A Study on Speech Disentanglement Framework based on Adversarial Learning for Speaker Recognition
Author | Yoohwan Kwon, Soo-Whan Chung, Hong-Goo Kang |
Publication | The Journal of the Acoustical Society of Korea |
Volume | 39 |
Issue | 5 |
Page | 447-453 |
Month | September |
Year | 2020 |
Link | [Paper] |
ABSTRACT
In this paper, we propose a system to extract effective speaker representations from a speech signal using a deep learning method. Based on the fact that speech signal contains identity unrelated information such as text content, emotion, background noise, and so on, we perform a training such that the extracted features only represent speaker-related information but do not represent speaker-unrelated information.
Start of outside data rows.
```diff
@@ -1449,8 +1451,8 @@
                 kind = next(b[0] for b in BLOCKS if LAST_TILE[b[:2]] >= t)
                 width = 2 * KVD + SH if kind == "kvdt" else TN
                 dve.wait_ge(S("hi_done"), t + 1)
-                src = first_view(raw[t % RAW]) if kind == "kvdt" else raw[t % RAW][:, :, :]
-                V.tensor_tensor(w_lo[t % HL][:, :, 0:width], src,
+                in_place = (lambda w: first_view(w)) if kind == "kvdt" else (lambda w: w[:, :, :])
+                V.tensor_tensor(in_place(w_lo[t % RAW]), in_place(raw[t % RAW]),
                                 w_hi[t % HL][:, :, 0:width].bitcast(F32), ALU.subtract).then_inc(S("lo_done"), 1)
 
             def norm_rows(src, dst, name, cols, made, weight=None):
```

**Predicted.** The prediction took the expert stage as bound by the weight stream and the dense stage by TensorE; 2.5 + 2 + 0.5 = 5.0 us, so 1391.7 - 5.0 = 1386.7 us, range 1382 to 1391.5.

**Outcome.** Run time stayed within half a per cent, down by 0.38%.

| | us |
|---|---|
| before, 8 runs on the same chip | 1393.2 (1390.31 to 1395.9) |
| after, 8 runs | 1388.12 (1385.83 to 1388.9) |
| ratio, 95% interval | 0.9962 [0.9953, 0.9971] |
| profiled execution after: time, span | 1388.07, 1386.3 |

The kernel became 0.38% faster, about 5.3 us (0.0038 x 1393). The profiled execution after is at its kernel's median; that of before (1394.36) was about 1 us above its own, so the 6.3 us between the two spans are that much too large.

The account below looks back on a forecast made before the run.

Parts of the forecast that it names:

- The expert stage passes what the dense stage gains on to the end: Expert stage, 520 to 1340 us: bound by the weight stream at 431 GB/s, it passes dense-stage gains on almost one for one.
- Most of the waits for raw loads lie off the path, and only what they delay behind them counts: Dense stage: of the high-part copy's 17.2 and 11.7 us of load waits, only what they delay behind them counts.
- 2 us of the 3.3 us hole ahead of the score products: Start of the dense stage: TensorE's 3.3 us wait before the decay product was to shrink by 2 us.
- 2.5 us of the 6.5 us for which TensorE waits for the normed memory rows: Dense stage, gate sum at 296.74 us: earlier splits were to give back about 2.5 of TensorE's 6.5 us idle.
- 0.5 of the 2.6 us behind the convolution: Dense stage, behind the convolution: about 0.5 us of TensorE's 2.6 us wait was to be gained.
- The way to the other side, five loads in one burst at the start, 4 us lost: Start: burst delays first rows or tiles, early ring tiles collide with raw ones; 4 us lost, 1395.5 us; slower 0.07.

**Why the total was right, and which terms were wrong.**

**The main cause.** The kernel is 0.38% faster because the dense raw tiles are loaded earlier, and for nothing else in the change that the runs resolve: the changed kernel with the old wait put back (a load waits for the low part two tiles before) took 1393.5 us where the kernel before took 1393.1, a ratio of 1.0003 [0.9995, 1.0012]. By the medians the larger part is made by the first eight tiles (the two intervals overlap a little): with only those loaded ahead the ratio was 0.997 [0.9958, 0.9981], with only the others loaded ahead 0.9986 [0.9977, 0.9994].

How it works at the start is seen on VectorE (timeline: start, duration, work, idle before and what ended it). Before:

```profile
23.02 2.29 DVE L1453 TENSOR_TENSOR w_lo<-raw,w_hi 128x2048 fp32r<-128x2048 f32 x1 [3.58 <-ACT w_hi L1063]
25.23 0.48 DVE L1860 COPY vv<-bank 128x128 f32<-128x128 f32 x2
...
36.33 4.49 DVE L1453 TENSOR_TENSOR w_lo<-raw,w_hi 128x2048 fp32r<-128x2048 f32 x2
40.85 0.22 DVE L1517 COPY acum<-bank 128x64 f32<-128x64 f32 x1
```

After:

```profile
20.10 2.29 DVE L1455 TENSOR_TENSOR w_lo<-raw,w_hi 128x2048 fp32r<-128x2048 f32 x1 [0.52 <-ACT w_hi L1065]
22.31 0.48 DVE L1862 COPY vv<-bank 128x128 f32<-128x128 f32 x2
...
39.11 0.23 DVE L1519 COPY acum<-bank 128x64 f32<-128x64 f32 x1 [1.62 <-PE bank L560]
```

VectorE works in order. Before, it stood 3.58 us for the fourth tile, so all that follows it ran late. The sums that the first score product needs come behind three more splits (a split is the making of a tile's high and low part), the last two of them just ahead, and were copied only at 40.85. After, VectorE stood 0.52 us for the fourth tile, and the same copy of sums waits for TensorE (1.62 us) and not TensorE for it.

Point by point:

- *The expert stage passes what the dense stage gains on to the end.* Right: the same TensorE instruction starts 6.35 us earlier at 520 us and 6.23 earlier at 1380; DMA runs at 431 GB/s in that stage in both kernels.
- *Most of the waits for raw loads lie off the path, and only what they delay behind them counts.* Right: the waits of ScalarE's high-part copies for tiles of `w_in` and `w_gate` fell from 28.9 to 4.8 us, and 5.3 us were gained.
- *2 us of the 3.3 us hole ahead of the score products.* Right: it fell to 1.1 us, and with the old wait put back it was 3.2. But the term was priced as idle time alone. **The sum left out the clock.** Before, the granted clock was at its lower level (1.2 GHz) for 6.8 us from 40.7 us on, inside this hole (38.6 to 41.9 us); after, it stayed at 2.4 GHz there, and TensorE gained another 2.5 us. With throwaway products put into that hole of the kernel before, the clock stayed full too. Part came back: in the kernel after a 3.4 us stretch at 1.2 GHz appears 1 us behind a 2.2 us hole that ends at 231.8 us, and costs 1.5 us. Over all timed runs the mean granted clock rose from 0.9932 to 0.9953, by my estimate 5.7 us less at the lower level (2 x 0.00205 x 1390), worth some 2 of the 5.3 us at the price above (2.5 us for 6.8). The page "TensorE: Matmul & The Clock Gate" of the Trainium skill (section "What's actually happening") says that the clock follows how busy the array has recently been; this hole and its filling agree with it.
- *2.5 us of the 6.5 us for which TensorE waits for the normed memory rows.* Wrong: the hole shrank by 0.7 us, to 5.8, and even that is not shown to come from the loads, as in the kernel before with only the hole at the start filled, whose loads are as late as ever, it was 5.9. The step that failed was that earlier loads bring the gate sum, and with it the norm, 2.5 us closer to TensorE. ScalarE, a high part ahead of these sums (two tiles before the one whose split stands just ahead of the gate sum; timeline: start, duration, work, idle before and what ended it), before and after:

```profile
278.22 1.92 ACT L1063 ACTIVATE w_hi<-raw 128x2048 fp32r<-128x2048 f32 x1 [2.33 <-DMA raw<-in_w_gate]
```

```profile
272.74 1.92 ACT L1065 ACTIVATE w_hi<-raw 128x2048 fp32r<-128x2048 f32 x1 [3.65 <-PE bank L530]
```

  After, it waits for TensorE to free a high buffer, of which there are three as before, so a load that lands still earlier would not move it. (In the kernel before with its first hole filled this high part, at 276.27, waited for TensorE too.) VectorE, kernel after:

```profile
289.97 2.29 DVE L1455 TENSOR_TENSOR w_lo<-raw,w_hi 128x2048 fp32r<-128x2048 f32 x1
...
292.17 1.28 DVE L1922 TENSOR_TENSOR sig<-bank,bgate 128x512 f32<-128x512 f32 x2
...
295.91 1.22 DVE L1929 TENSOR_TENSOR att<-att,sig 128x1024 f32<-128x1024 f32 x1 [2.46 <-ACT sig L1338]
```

Specifically, we propose an auto-encoder based disentanglement method that outputs both speaker-related and speaker-unrelated embeddings using effective loss functions. To further improve the reconstruction performance in the decoding process, we also introduce a discriminator popularly used in Generative Adversarial Network (GAN) structure. Since improving the decoding capability is helpful for preserving speaker information and disentanglement, it results in the improvement of speaker verification performance. Experimental results demonstrate the effectiveness of our proposed method by improving Equal Error Rate (EER) on benchmark dataset, Voxceleb1.